Why It’s Easy on a Single Node
On a single database, linearizability is essentially free. There’s one copy of the data, and the database serialises access to it (via locks or a single-threaded execution model). Operations are naturally ordered.
Why It’s Hard in Distributed Systems
When data is replicated across multiple nodes, each node has its own copy. The challenge is making all these copies appear as one. Without coordination, different nodes can disagree about the current state:
- A write reaches node A but hasn’t reached node B yet.
- A client reads from node B and gets stale data.
- Another client reads from node A and gets the new data.
- From the outside, it looks like time went backwards.
How It’s Achieved
Consensus Protocols
The standard approach is to use a consensus protocol like Raft, Paxos, or ZAB (used by ZooKeeper). These protocols ensure that a quorum (majority) of nodes agrees on the order of operations before they’re committed.
Key point: you only need a majority, not all nodes. In a 5-node cluster, 3 agreeing is enough. This means the system can tolerate some nodes being down.
Leader-Based Approaches
A simpler approach: all reads and writes go through a single leader node. The leader orders all operations, so linearizability is straightforward. The tradeoff is that the leader is a bottleneck and a single point of failure (though leader election via consensus can handle failover).
Quorum Reads and Writes
Systems like Dynamo-style databases use quorum reads and writes (e.g., read from R nodes, write to W nodes, where R + W > N). However, quorum reads/writes alone are not sufficient for linearizability in all cases. Additional coordination (like read-repair or consensus) is needed to close the gaps.
CAP Theorem
The CAP theorem states that a distributed system can provide at most two of three guarantees:
- Consistency (linearizability specifically)

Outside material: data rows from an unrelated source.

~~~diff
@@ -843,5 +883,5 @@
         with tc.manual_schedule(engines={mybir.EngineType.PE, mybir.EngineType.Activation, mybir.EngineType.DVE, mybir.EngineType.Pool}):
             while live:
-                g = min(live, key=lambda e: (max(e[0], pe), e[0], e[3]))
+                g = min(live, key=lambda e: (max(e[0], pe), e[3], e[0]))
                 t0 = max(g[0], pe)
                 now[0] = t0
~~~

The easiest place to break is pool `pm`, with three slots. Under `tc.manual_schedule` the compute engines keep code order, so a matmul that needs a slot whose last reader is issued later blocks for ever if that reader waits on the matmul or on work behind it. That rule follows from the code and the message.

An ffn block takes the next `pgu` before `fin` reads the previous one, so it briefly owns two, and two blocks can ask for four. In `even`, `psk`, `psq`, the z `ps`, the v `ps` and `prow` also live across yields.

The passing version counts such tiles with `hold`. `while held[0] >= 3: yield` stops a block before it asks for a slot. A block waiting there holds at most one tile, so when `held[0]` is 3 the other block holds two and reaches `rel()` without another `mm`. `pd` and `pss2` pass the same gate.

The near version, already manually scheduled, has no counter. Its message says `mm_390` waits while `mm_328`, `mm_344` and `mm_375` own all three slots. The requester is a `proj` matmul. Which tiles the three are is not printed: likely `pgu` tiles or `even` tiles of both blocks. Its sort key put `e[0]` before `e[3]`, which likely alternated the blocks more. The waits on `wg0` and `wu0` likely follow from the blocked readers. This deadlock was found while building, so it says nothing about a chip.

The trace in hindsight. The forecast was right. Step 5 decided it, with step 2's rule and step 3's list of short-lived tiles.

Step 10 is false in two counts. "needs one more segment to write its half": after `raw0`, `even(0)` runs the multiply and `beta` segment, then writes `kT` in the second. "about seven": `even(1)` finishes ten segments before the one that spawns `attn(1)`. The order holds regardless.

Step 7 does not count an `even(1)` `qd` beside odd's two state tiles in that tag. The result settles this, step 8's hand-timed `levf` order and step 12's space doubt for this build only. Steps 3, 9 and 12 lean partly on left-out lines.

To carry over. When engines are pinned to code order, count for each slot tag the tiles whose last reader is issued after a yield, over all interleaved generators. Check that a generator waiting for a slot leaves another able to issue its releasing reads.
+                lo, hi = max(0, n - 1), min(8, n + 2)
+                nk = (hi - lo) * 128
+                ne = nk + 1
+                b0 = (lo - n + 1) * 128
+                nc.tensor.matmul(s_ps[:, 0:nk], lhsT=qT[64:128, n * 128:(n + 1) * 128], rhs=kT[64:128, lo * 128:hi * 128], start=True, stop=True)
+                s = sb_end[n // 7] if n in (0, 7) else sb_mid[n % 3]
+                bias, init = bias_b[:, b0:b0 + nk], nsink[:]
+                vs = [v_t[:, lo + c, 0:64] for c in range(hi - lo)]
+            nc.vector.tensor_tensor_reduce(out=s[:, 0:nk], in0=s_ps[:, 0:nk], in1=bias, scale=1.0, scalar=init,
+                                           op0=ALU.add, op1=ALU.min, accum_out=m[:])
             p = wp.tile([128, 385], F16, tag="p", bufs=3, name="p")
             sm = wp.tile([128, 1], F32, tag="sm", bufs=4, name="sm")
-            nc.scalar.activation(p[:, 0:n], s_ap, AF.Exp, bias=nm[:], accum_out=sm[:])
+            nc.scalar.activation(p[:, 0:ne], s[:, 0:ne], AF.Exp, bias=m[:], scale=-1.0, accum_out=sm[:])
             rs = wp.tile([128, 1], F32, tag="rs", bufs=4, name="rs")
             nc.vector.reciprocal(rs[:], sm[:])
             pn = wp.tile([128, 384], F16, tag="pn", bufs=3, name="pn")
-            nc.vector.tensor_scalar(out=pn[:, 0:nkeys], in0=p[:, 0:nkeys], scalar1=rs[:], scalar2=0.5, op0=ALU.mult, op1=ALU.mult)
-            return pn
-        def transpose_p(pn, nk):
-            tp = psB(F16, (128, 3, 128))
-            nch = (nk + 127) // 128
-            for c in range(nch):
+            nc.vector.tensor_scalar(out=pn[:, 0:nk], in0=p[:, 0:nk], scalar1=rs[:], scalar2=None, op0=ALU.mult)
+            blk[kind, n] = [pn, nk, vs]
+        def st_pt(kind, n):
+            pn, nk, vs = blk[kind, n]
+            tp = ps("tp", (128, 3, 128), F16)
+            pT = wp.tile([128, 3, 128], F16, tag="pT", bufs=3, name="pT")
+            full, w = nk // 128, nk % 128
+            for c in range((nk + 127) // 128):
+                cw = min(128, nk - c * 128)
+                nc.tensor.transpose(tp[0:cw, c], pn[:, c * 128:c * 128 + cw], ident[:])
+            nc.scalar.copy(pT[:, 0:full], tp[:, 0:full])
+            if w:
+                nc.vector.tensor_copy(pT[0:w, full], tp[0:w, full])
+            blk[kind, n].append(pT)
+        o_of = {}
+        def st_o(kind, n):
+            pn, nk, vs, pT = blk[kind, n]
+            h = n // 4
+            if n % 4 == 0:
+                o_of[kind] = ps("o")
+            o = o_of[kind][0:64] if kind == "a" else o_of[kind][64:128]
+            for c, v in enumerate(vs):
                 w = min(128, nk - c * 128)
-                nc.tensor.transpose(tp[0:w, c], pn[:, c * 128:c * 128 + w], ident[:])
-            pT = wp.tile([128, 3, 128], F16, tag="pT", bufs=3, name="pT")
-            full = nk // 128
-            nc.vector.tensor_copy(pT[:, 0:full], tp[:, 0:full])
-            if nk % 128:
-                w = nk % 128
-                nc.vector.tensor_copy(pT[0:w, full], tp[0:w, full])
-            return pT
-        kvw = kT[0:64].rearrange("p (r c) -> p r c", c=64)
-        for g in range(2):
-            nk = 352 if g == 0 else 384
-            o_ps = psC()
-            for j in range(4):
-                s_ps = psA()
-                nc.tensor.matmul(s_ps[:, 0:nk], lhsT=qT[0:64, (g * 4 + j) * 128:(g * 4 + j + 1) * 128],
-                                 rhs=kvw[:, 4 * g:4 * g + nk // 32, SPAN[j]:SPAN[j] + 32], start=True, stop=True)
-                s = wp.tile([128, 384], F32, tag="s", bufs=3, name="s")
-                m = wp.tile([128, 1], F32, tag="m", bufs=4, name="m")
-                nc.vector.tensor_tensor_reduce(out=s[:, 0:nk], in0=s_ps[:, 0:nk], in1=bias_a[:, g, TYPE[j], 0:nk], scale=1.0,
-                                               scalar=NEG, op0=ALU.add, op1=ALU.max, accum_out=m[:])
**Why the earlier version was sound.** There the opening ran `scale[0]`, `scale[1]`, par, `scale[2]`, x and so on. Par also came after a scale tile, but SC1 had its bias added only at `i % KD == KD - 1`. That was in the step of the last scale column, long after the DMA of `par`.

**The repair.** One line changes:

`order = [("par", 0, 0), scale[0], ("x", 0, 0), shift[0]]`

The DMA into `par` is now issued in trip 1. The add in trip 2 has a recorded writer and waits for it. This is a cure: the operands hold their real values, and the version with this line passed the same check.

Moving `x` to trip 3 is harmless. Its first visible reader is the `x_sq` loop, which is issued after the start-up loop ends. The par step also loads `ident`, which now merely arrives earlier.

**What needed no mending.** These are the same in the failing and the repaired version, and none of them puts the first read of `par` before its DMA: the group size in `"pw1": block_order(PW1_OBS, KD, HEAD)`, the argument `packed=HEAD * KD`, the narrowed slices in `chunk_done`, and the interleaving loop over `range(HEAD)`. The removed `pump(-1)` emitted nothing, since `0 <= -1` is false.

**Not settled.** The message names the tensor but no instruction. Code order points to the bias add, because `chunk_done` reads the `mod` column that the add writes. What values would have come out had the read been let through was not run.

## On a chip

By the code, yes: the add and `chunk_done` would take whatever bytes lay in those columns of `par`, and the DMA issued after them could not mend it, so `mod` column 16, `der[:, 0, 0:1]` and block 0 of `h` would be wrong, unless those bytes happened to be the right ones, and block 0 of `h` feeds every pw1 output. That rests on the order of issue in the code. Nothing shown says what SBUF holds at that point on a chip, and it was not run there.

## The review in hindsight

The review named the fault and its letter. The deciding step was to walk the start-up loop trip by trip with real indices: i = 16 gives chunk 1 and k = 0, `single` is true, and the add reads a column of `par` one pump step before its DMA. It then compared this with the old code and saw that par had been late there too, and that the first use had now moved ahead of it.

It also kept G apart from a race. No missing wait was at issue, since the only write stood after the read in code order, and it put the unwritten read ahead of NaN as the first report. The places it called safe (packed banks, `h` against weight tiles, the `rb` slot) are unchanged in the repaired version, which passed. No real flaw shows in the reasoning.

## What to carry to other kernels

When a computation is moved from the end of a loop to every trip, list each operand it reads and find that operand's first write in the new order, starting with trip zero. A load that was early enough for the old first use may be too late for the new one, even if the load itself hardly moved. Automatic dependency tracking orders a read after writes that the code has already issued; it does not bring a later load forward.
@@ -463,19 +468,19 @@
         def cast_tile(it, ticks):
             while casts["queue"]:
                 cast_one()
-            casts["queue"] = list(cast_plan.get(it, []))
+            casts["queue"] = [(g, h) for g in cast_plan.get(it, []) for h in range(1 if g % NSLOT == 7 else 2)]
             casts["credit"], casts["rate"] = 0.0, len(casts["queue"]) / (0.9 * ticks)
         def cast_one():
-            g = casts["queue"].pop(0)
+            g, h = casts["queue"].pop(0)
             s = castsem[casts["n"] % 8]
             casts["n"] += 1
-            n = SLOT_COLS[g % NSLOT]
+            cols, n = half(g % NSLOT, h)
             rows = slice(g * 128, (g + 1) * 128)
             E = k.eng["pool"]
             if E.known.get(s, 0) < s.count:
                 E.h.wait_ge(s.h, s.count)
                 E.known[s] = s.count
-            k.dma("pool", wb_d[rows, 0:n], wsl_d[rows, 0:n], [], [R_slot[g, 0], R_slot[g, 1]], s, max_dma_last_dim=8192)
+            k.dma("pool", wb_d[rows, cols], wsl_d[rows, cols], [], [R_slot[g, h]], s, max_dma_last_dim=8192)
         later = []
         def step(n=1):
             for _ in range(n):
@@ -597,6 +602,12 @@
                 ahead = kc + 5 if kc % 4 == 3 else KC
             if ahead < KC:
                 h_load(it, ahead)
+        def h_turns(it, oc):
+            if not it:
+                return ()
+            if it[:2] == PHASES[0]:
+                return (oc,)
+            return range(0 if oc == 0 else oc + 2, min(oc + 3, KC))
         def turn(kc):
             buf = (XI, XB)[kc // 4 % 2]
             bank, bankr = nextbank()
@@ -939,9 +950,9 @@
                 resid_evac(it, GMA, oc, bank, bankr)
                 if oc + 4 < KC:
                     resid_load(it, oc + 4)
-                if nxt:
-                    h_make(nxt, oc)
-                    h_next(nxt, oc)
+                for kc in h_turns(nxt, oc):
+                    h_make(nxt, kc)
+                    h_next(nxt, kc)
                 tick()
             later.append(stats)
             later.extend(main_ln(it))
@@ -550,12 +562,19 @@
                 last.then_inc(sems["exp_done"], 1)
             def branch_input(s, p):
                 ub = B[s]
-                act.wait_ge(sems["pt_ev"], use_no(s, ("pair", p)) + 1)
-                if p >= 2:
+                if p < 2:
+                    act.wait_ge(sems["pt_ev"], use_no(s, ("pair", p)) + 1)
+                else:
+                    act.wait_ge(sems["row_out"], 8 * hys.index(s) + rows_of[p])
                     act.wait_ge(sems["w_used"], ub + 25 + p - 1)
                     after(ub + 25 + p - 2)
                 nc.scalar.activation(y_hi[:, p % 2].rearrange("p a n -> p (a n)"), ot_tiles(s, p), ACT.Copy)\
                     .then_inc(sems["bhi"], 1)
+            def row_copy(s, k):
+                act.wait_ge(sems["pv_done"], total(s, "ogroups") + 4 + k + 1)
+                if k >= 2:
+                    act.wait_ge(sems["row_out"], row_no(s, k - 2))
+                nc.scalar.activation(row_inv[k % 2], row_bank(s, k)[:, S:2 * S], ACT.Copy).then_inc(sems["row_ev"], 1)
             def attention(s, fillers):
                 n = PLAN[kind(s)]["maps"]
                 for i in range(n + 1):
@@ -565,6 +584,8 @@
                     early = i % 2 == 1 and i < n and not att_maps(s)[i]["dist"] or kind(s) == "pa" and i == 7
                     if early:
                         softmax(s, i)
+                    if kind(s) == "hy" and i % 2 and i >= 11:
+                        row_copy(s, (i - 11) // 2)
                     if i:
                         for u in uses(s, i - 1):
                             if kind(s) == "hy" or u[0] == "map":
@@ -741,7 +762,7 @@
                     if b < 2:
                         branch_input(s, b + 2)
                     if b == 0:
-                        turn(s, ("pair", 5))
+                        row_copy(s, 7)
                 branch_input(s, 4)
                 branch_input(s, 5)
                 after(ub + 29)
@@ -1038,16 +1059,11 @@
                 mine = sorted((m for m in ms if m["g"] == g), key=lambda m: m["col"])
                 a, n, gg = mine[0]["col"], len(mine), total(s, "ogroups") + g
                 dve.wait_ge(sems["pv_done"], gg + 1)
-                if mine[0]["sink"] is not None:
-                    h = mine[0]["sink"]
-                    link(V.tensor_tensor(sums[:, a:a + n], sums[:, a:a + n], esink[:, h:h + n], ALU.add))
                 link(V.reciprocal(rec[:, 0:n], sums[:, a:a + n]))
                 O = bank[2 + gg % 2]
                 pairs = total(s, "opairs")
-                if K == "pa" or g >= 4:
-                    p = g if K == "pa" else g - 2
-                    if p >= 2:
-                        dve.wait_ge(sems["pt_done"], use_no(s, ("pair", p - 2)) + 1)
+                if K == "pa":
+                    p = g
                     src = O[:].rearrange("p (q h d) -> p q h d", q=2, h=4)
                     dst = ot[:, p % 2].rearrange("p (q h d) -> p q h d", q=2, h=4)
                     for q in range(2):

- Availability (every request gets a response)
- Partition tolerance (the system keeps working despite network splits)
Since network partitions are unavoidable in practice, the real choice is between CP (linearizable but may become unavailable during partitions) and AP (always available but may return stale data during partitions).
Linearizability vs Serializability
| Linearizability | Serializability | |
|---|---|---|
| Scope | Single operations on single objects | Transactions across multiple objects |
| Ordering | Must respect real-time order | Any serial order is acceptable |
| Guarantee | Recency - reads see the latest write | Isolation - transactions don’t interfere |
| Where it matters | Distributed replication | Database transaction processing |
Strict serializability (also called “one-copy serializability”) provides both: transactions that are serializable and whose order matches real time. Systems like Spanner and CockroachDB aim for this.
Tradeoffs
| Linearizable Systems | Eventually Consistent Systems | |
|---|---|---|
| Correctness | Strong - behaves as single copy | Weak - stale reads possible |
| Latency | Higher (coordination overhead) | Lower (no waiting for agreement) |
| Availability | Reduced during partitions (CP) | Maintained during partitions (AP) |
| Throughput | Lower (consensus bottleneck) | Higher (no coordination) |
| Use cases | Leader election, distributed locks, financial systems | Caching, social feeds, DNS |
Linearizability is the strongest single-object consistency model but it comes at a cost. Many systems choose weaker models (causal consistency, eventual consistency) when the application can tolerate them, and only use linearizability where correctness demands it.
P.S. If there are any mistakes please let me know, I’m by no means an expert.